De ce côté-ci de la Manche : le breton ; de l’autre côté, le gallois, soit deux langues celtiques situées dans deux pays européens de niveau économique comparable. Or qu’observe-t-on ? Voilà trente ans, ces deux langues étaient parlées par un nombre équivalent de personnes : 500 000 environ dans les deux cas. Aujourd’hui ? Le breton n’en compte plus que 200 000 tandis que le gallois, lui, dispose de 600 000 locuteurs (700 000 avec les gallophones de l’extérieur).
Pour expliquer ces deux trajectoires opposées, la modernité a donc bon dos, et je souhaite bon courage à celui qui prétendra expliquer que le gallois serait intrinsèquement mieux adapté au troisième millénaire que le breton. Non, la réponse est ailleurs et elle tient uniquement aux décisions prises – ou non – par les pouvoirs publics.
Au Pays de Galles, voilà plusieurs décennies que des mesures vigoureuses et cohérentes sont prises dans le domaine linguistique. Commençons par la politique. En 1942, le Welsh Court Act permet de plaider en gallois dans les cours de justice. En 1967, le Welsh Language Act autorise le gallois dans l’administration. En 1993, un nouveau Welsh Language Act place l’anglais et le gallois sur un plan d’égalité dans le secteur public.

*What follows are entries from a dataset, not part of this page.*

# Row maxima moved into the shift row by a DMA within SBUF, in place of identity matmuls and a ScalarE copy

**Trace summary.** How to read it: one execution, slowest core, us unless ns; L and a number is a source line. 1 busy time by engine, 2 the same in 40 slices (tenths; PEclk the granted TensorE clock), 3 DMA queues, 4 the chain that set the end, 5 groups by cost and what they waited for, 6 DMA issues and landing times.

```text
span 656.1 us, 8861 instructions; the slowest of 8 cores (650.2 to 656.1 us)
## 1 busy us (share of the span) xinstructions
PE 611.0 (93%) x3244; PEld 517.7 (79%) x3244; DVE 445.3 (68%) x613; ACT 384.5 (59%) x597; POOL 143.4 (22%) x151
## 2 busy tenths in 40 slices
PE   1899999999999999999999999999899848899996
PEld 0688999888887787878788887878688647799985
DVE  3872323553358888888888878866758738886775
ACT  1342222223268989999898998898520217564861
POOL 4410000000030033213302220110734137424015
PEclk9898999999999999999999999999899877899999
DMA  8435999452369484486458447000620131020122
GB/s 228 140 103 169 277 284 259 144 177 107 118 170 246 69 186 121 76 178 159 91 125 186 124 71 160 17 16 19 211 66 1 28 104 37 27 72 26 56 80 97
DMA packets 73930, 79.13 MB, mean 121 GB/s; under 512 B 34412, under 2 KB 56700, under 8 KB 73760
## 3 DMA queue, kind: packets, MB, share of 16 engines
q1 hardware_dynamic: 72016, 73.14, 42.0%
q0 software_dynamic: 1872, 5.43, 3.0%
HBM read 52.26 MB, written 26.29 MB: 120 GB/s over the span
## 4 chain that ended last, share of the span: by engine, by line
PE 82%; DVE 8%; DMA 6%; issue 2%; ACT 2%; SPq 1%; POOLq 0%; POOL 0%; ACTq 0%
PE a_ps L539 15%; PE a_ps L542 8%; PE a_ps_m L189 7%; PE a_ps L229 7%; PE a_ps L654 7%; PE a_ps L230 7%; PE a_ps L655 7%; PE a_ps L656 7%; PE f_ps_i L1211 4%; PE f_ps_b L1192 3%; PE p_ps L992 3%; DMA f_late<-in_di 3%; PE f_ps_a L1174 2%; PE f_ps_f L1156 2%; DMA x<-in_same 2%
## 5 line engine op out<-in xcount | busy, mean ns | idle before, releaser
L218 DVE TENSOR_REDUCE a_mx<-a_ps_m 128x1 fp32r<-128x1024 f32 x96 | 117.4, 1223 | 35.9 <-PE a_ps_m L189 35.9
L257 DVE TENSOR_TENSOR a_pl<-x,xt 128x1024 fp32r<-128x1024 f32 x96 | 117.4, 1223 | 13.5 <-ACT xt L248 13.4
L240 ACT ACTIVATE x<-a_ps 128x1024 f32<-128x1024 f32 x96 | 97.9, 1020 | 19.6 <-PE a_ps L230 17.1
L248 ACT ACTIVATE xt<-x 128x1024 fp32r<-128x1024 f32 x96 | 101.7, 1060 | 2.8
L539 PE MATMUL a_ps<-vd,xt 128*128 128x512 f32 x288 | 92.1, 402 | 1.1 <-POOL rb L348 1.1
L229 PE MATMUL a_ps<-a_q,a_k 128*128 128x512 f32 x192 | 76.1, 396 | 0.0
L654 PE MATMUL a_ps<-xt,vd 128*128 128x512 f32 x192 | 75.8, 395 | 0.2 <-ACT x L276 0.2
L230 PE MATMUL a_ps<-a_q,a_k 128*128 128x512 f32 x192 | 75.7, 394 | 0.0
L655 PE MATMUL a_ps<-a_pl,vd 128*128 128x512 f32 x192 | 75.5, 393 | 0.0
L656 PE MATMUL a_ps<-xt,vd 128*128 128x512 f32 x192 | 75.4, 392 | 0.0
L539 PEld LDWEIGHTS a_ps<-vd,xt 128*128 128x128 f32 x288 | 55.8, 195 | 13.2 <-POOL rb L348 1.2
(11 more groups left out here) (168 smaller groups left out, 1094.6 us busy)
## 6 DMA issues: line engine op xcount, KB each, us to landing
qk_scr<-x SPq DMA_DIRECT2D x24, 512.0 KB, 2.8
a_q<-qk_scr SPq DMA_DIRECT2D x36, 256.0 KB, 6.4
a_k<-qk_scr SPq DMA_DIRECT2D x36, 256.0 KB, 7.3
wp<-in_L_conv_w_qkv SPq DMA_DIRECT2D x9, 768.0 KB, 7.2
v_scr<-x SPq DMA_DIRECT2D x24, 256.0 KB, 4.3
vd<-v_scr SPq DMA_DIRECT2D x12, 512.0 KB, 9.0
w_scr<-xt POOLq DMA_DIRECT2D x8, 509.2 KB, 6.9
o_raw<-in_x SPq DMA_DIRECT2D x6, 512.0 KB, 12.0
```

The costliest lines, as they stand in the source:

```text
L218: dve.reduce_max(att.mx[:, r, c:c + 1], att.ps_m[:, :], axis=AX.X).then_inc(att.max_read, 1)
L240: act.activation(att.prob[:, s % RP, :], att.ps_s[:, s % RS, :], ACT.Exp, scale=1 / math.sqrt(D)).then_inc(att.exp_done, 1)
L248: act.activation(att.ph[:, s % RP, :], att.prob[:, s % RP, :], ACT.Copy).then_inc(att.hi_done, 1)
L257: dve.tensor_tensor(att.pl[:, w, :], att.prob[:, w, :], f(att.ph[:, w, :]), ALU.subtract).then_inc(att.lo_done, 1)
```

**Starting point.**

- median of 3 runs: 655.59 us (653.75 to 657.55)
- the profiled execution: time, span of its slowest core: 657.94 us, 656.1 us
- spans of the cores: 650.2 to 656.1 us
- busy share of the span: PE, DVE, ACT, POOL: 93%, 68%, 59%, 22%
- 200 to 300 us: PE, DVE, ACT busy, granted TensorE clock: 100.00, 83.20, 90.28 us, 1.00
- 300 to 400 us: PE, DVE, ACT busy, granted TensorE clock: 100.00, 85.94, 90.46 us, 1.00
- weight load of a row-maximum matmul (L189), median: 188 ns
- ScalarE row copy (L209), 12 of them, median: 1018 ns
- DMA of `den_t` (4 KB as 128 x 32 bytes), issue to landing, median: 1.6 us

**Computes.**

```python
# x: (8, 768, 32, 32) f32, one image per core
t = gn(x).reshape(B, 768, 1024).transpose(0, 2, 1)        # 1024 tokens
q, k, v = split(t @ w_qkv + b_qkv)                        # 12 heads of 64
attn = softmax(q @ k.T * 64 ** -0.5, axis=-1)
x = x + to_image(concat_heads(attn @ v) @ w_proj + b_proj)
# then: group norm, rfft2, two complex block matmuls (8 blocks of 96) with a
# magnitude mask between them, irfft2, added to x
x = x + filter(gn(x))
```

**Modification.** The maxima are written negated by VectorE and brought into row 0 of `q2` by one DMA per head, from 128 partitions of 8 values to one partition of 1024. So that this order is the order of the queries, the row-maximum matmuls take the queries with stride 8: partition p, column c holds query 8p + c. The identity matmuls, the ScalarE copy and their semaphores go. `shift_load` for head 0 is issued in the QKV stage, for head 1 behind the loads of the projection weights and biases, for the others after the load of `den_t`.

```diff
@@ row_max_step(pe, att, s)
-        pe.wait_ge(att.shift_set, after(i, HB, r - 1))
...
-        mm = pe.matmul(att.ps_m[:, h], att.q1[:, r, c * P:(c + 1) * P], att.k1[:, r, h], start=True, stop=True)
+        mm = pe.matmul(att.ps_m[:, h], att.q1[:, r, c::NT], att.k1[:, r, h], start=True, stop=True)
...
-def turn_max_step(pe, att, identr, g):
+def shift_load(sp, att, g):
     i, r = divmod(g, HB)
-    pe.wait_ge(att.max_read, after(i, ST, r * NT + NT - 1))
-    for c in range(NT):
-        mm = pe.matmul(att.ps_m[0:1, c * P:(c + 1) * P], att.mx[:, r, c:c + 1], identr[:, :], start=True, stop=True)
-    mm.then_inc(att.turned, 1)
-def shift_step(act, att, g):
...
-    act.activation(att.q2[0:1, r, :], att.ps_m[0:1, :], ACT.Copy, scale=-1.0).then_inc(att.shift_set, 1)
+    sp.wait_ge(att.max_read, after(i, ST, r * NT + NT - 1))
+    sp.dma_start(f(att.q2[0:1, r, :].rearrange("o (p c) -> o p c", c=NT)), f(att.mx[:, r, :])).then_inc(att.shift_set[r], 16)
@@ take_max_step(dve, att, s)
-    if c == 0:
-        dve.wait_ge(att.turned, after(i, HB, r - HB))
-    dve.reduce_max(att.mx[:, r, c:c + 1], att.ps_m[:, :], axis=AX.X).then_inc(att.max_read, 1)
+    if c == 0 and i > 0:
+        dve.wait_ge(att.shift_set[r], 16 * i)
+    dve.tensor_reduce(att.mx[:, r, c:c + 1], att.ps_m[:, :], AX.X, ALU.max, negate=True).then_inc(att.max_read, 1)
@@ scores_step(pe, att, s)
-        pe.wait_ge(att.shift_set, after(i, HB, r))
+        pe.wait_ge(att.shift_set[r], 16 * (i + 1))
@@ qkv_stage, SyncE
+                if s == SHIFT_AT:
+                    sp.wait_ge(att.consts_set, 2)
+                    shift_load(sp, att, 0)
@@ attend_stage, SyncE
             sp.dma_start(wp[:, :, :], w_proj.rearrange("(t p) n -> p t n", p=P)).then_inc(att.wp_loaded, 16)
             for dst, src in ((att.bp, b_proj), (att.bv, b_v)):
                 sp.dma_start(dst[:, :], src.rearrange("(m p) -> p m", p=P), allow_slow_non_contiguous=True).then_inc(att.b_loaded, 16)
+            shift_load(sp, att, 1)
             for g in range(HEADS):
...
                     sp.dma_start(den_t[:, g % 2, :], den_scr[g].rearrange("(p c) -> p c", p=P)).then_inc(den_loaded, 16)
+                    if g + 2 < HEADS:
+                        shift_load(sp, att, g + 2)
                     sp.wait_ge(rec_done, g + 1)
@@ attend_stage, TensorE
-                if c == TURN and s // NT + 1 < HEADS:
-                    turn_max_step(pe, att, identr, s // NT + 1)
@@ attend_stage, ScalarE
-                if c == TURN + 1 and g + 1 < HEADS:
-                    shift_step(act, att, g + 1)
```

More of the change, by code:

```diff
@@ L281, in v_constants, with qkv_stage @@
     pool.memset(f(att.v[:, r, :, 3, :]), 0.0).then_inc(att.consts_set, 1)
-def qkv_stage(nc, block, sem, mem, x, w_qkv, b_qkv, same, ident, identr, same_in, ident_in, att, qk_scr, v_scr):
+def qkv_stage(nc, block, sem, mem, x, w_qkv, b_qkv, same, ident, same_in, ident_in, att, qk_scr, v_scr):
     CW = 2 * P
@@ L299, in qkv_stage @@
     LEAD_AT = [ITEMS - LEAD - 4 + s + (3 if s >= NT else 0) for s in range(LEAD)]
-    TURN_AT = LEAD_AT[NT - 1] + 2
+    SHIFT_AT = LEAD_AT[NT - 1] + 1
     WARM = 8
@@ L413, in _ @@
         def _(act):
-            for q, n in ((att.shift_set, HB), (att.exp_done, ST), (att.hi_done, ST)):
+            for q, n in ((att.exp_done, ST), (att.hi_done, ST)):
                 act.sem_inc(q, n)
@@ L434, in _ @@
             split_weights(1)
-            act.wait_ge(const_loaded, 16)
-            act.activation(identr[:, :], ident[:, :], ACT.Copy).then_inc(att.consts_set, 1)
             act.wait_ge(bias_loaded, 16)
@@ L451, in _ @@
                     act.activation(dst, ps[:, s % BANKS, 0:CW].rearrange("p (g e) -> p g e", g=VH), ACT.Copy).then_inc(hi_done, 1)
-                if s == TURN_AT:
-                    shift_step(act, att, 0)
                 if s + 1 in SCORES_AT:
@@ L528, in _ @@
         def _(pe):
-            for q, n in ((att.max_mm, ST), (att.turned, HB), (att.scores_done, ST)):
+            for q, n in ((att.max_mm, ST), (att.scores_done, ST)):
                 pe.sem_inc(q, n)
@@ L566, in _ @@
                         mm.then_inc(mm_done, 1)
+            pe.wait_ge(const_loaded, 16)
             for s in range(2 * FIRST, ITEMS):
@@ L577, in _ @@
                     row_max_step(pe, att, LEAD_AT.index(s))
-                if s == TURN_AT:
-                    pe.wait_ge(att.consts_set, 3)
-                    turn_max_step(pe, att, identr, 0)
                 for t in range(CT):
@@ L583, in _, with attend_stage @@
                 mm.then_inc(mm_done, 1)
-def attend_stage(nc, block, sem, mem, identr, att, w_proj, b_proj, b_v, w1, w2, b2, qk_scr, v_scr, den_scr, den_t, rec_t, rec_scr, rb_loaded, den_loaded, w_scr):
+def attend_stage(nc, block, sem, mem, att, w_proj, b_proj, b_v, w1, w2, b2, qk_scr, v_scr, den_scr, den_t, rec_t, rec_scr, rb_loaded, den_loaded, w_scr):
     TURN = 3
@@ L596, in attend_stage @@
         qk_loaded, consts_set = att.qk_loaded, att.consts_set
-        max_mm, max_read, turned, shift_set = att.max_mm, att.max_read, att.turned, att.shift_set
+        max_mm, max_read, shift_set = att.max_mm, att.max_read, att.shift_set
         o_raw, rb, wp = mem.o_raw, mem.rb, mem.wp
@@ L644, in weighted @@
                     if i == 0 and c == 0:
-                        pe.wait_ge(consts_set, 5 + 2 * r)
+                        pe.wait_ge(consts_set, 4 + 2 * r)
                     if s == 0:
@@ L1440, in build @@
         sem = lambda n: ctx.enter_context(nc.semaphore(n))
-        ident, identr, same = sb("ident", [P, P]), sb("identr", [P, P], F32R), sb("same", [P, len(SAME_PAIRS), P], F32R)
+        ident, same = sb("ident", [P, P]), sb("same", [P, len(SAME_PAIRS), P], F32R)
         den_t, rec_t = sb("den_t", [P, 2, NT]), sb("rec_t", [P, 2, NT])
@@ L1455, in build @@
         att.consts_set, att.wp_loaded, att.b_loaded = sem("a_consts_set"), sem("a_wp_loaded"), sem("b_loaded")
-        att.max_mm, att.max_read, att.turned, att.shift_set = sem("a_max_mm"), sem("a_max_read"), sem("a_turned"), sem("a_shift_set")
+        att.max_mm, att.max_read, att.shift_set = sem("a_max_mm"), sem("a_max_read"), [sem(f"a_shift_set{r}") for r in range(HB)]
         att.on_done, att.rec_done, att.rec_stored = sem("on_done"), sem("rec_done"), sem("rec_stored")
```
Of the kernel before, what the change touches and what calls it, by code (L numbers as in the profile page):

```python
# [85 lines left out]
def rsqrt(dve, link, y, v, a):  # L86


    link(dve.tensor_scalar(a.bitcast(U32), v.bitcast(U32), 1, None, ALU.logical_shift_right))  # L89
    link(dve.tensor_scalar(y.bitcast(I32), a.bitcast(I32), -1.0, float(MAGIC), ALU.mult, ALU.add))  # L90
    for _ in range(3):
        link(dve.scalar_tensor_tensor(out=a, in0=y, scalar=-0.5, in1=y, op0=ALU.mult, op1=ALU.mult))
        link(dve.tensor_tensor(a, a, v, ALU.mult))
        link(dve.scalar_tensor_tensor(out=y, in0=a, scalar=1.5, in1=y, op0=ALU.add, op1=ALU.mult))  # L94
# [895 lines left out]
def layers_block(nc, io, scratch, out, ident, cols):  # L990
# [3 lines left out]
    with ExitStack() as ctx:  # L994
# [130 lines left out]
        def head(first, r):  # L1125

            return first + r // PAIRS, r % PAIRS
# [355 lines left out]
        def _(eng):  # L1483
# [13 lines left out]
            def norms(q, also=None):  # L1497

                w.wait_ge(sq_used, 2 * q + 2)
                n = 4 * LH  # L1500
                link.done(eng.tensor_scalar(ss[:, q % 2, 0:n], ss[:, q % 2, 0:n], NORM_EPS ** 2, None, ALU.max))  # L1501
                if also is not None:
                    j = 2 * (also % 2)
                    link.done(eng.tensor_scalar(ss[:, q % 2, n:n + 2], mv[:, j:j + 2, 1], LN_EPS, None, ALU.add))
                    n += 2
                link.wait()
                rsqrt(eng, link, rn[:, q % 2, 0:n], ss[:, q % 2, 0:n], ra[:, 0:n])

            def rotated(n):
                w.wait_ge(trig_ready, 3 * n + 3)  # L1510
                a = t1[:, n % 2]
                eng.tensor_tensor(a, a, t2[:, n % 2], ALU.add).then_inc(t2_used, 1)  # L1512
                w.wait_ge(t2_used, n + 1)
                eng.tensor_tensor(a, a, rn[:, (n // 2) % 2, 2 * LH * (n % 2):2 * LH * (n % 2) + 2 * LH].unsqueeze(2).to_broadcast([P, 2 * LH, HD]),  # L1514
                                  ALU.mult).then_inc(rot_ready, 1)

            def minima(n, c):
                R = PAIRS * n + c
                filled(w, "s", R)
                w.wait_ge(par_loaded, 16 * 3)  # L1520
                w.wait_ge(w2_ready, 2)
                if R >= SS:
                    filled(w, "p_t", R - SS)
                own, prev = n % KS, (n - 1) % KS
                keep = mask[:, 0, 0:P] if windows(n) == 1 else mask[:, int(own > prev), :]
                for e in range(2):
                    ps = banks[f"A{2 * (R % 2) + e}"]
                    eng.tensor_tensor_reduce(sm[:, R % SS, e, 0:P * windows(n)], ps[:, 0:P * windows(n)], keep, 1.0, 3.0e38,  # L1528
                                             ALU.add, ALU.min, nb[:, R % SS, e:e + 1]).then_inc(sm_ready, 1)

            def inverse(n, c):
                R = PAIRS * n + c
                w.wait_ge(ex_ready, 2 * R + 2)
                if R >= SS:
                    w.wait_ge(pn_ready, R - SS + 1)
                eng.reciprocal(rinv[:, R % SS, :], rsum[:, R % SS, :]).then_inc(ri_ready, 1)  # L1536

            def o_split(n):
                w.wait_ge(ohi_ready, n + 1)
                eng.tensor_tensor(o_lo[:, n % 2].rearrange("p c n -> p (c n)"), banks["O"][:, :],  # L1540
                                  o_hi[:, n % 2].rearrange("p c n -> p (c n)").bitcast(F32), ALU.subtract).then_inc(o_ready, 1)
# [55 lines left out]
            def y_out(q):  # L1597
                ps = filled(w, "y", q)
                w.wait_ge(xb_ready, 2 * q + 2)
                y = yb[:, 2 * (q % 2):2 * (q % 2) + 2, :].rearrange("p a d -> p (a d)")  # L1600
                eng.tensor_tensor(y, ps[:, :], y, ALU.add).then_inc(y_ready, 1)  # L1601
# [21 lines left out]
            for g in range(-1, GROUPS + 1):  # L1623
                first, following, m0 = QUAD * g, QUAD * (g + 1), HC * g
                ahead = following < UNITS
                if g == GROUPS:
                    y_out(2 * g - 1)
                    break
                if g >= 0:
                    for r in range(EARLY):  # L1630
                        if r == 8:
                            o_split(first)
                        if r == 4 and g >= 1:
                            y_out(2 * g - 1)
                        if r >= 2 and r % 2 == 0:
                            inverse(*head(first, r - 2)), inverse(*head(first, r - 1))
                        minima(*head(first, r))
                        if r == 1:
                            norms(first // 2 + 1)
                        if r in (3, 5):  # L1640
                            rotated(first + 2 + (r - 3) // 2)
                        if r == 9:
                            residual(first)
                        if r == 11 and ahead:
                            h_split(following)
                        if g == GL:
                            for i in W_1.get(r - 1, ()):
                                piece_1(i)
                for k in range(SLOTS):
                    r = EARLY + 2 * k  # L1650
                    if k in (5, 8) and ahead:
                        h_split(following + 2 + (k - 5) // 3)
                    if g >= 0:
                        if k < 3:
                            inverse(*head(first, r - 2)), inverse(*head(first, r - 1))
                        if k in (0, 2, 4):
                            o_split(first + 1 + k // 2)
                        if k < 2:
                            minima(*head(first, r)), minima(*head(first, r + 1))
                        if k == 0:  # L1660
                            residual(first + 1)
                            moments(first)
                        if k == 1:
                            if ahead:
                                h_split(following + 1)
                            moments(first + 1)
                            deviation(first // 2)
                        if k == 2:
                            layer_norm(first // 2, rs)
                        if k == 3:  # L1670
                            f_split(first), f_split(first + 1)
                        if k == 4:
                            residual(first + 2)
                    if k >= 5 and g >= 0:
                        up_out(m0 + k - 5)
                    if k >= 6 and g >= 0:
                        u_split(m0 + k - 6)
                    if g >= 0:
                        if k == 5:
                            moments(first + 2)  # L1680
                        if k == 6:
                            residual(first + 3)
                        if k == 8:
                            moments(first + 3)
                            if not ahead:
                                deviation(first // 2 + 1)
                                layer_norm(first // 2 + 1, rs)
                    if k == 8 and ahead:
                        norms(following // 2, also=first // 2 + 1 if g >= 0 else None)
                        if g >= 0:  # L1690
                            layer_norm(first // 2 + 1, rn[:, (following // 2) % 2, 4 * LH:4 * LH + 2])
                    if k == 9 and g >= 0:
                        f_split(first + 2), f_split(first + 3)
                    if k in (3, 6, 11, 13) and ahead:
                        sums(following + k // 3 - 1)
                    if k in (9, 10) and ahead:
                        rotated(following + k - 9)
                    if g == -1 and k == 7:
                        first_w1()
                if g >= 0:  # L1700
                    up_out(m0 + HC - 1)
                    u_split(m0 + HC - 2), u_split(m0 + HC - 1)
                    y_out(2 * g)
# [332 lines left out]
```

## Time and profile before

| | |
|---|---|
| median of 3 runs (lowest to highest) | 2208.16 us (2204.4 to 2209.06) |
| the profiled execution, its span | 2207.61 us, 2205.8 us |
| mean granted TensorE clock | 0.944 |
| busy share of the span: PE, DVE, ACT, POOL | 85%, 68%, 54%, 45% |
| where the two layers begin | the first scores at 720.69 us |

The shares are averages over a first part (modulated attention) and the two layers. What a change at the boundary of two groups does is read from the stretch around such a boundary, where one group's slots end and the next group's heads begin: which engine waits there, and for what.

Enchaînons par les médias. Une radio tout en gallois, la BBC Cymru, existe depuis 1977. En 1980, en pleine crise nord-irlandaise, le député Gwynfor Evans, 68 ans, annonce son intention de se mettre en grève de la faim si une télévision tout en gallois n’est pas octroyée. Pointée du doigt dans le monde entier, Margaret Thatcher cède et la chaîne S4C est lancée en 1982.
Terminons par l’enseignement. En 1990, l’étude du gallois devient obligatoire dans toutes les écoles jusqu’à 14 ans (puis jusqu’à 16 ans). Résultat ? Aujourd’hui, 20 % environ des enfants du Pays de Galles sont scolarisés en gallois première langue. Conséquence logique, c’est dans les classes d’âge les plus jeunes que l’on trouve le plus de gallophones. « Il s’agit d’une politique très volontariste, sans commune mesure avec ce que nous connaissons en France », souligne l’historienne, Rozenn Milin, créatrice de Sorosoro, un site remarquable sur les langues en danger.
C’est peu dire qu’en Bretagne, on a pris le chemin opposé. Certes, quelques gestes ont été consentis – autorisation d’écoles « en immersion », signalisation bilingue, subventions à quelques artistes – mais on reste à un niveau cosmétique. Pas de statut officiel dans le secteur public. Des programmes en breton réduits à la portion congrue sur France Bleu et sur France 3. Quant à l’enseignement dans les écoles de la République, non seulement il a lieu essentiellement en français, mais, dans sa réforme du bac, Jean-Michel Blanquer vient encore de diminuer les coefficients accordés aux langues régionales… Un chiffre pour résumer la situation : seuls 3 % des enfants de Bretagne ont accès à la langue bretonne à l’école.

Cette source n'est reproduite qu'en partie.